It’s not hard to see why Alison Roman is so popular. At the end of the day, all we want is some good food that’s not too hard to make—and this is precisely what she offers us. Roman published her first cookbook, Dining In, in 2017, which became a fast favorite for fans of impressive, delicious meals without pretension, an exceptionally long prep time, or ingredients that are impossible to find. As someone who owns one measly cookbook, and who generally does not see the merit in spending money on cumbersome hardbacks that will clutter my already overstuffed apartment, even I considered shelling out for this cookbook.

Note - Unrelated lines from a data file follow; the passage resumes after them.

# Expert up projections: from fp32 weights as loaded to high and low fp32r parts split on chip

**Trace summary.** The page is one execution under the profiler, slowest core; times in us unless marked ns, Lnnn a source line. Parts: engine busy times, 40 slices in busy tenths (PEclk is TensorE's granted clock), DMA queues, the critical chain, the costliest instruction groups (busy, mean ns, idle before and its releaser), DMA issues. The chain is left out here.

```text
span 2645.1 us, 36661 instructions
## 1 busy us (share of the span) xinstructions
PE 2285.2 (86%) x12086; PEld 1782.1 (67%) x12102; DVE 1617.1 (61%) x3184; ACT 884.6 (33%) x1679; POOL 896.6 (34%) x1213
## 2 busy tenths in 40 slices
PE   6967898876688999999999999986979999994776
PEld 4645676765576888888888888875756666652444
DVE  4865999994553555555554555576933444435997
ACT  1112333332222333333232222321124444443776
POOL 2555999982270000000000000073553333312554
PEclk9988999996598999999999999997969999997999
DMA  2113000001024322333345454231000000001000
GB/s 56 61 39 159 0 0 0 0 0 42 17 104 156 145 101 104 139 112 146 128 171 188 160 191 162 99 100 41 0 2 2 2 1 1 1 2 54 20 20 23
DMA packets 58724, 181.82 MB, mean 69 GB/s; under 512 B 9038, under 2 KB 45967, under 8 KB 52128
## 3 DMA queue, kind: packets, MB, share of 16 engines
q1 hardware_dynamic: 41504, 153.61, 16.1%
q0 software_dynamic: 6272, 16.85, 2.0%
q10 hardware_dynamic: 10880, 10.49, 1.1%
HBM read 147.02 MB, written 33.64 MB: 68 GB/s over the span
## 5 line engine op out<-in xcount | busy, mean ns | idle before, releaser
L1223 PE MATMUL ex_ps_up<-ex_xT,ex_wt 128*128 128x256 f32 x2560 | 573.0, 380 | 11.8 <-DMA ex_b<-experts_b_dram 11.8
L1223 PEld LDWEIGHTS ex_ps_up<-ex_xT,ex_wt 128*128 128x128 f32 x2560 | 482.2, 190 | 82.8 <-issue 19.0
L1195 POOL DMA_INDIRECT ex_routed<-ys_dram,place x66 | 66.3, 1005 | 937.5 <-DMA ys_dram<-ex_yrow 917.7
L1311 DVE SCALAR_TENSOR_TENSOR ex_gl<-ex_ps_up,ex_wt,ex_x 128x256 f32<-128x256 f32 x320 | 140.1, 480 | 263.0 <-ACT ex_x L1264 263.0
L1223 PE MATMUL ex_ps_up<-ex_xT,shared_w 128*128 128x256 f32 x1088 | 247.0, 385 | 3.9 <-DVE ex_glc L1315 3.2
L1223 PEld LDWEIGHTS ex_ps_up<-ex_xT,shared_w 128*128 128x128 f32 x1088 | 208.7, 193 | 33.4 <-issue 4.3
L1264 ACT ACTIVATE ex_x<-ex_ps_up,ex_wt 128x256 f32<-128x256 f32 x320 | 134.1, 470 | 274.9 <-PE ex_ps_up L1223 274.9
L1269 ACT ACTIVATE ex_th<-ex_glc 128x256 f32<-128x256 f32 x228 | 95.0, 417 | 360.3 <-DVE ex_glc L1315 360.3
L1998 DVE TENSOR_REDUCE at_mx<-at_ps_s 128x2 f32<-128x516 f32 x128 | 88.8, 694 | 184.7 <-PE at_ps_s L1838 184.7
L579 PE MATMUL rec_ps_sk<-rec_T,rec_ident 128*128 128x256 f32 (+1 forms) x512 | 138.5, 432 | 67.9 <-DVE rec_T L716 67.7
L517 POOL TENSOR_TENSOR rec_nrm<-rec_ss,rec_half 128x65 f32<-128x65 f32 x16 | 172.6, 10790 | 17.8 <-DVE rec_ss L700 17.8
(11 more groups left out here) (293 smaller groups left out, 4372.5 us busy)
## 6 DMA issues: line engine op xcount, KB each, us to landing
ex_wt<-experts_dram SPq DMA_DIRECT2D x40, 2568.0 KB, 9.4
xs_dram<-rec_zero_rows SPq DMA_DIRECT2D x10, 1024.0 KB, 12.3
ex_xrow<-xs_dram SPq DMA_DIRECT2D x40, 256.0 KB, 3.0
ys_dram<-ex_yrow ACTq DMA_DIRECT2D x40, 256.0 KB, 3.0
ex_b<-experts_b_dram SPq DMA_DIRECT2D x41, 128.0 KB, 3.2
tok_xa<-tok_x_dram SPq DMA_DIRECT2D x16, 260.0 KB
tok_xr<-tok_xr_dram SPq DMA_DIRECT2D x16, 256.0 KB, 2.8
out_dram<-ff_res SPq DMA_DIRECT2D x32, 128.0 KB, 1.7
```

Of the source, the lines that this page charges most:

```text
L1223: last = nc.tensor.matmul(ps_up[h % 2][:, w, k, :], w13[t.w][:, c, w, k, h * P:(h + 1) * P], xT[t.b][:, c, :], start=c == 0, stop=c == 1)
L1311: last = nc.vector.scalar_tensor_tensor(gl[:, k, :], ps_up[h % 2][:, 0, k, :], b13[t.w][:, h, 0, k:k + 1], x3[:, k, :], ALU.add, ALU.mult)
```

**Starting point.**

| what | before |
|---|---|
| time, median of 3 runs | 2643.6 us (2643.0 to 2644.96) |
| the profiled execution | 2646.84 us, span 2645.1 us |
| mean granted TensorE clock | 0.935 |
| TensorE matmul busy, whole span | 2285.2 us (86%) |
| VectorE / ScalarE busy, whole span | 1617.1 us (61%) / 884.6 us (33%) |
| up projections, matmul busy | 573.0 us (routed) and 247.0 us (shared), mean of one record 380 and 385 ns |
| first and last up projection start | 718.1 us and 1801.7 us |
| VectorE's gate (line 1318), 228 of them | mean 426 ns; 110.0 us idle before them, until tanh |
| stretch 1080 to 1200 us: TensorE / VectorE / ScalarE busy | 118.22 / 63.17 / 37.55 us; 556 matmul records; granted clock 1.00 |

Roman published her second cookbook, Nothing Fancy, in 2019 (“unfussy food paired with unstuffy vibes”). Her recipes, while simple, are also elevated, including sexy but not scary ingredients like fava beans, fresh fennel, and tarragon. Why wouldn’t you make the Pot of Pasta with Broccoli Rabe and Chorizo Breadcrumbs? Or try the One-Pot Chicken with Dates and Caramelized Lemon? There’s something about both of these recipes using a single pot that’s extremely appealing to me. (Maybe because I only own one pot.) Roman describes her recipes as “simple, of-the-moment dishes full of quickie techniques.” Essentially, her cooking style is akin to the dress that looks plain on the hanger, but fits like a glove once you put it on. With Roman’s newfound popularity, she quickly cemented herself as an aspirational yet relatable internet darling, who made good food to boot.

We don’t love Alison Roman simply because she’ll “give you the food your people want” (her words). She’s also blessed with the personality we all wish we had. Roman is intelligent, quick-witted, and speaks directly to the erudite and savvy millennial who enjoys an effervescent natural wine and a good meme. Much like effervescent natural wine, Alison Roman has popped up everywhere over the past few years. She’s bubbly, funky, and pairs well with an idealized notion of ourselves. Roman appeals to us because she seems to strike an impossible balance: down-to-earth, intelligent, humble (some of the time), yet talented and successful. Here is Roman on her Instagram feed cradling a batch of spring onions, while listing the things that bring her joy in these dark times. It’s corny, but cute; “(I’m so cheesy idc!!),” she tells us. In this Delish video segment, she shows us around her home kitchen, which is pretty small and cramped—nothing fancy, if you will—just like yours or mine. Stars, they’re just like us!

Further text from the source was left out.